Jon Jon - 1 month ago 5
Javascript Question

Regex JS - Create Capture Pattern Without Specified Word

I am trying to capture with Javascript regex any string between my domain and

.html
(if present), but am having trouble doing so. Any advice?

Regex:
www\.mysite\.com\/(.*)(\.html) // Does not capture 'www.mysite.com/cat'
www\.mysite\.com\/(.*)(\.html)? // Captures the '.html'

Test Data:
www.mysite.com/aadvark.html (capture group should be 'aadvark')
www.mysite.com/bird.html (capture group should be 'bird')
www.mysite.com/cat (capture group should be 'cat')

Sam Sam
Answer

A lot of issues like this can be fixed by being more specific with your dot-match-all. If you change your .* to [^.]* (0+ non-. characters), you'll get your expected results.

/www\.mysite\.com\/([^.]*)(\.html)?/

This is because when you make (\.html) optional, the .* greedily continues to the end.

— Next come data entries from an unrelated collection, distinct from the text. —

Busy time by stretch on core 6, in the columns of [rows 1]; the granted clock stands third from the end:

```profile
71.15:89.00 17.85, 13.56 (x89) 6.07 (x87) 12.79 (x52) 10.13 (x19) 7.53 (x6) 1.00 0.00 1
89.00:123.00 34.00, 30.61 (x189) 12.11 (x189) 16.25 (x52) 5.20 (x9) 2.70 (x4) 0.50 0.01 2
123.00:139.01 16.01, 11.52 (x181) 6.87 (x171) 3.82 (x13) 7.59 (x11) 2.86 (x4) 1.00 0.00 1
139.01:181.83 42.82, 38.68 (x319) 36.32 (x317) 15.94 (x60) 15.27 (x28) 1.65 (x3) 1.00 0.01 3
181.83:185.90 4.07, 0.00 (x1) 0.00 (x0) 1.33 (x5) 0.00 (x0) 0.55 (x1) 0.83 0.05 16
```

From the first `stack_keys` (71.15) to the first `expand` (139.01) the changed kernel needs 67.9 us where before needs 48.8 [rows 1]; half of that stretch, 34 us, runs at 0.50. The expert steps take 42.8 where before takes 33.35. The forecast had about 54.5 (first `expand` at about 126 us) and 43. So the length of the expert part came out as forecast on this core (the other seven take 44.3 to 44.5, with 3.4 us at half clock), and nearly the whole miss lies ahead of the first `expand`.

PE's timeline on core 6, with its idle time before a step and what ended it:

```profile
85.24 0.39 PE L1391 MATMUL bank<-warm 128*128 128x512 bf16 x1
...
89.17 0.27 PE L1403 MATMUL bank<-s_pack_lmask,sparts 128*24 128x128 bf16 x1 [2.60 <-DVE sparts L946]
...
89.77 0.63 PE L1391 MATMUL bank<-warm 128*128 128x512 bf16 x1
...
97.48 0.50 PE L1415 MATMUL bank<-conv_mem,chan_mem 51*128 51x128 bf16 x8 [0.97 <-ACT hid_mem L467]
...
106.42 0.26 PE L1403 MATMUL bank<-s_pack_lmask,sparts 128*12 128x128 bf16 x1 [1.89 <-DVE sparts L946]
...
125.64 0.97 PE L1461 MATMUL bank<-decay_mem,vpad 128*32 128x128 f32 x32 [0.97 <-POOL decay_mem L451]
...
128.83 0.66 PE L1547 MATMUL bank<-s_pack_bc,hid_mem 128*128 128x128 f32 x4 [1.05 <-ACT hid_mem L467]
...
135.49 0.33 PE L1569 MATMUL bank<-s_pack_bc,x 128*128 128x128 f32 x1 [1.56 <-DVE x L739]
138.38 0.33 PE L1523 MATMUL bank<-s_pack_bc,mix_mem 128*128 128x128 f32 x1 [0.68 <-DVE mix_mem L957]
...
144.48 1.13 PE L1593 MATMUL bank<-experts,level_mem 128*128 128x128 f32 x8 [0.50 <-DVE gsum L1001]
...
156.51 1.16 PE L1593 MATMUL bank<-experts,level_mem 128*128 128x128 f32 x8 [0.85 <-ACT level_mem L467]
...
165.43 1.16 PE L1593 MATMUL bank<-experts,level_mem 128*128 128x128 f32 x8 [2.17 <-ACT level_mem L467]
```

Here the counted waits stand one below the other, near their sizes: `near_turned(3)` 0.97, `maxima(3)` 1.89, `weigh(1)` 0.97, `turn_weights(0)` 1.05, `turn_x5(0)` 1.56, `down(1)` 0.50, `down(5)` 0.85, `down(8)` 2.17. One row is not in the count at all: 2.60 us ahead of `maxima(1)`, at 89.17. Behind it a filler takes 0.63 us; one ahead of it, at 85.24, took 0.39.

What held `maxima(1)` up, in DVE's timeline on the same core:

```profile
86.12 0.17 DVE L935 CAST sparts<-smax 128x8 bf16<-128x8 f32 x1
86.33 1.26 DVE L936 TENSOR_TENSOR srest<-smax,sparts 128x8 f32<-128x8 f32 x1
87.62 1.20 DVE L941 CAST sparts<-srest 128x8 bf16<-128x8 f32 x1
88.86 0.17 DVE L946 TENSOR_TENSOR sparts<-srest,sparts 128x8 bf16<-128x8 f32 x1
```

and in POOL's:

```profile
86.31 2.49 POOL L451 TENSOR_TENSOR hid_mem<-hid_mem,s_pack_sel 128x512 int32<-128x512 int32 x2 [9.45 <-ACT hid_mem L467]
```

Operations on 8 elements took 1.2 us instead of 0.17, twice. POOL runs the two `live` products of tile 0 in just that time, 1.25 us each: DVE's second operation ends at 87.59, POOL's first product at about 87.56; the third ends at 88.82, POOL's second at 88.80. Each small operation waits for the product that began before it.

This could also be fixed by using ? to make your repetition "lazy" (stops as soon as the next part of the expression matches); however, then you'd need to anchor the end of the expression with a $.

/www\.mysite\.com\/(.*?)(\.html)?$/

I'd recommend this first. But, the second is more encompassing by matching things like foo.bar in www.mysite.com/foo.bar.html.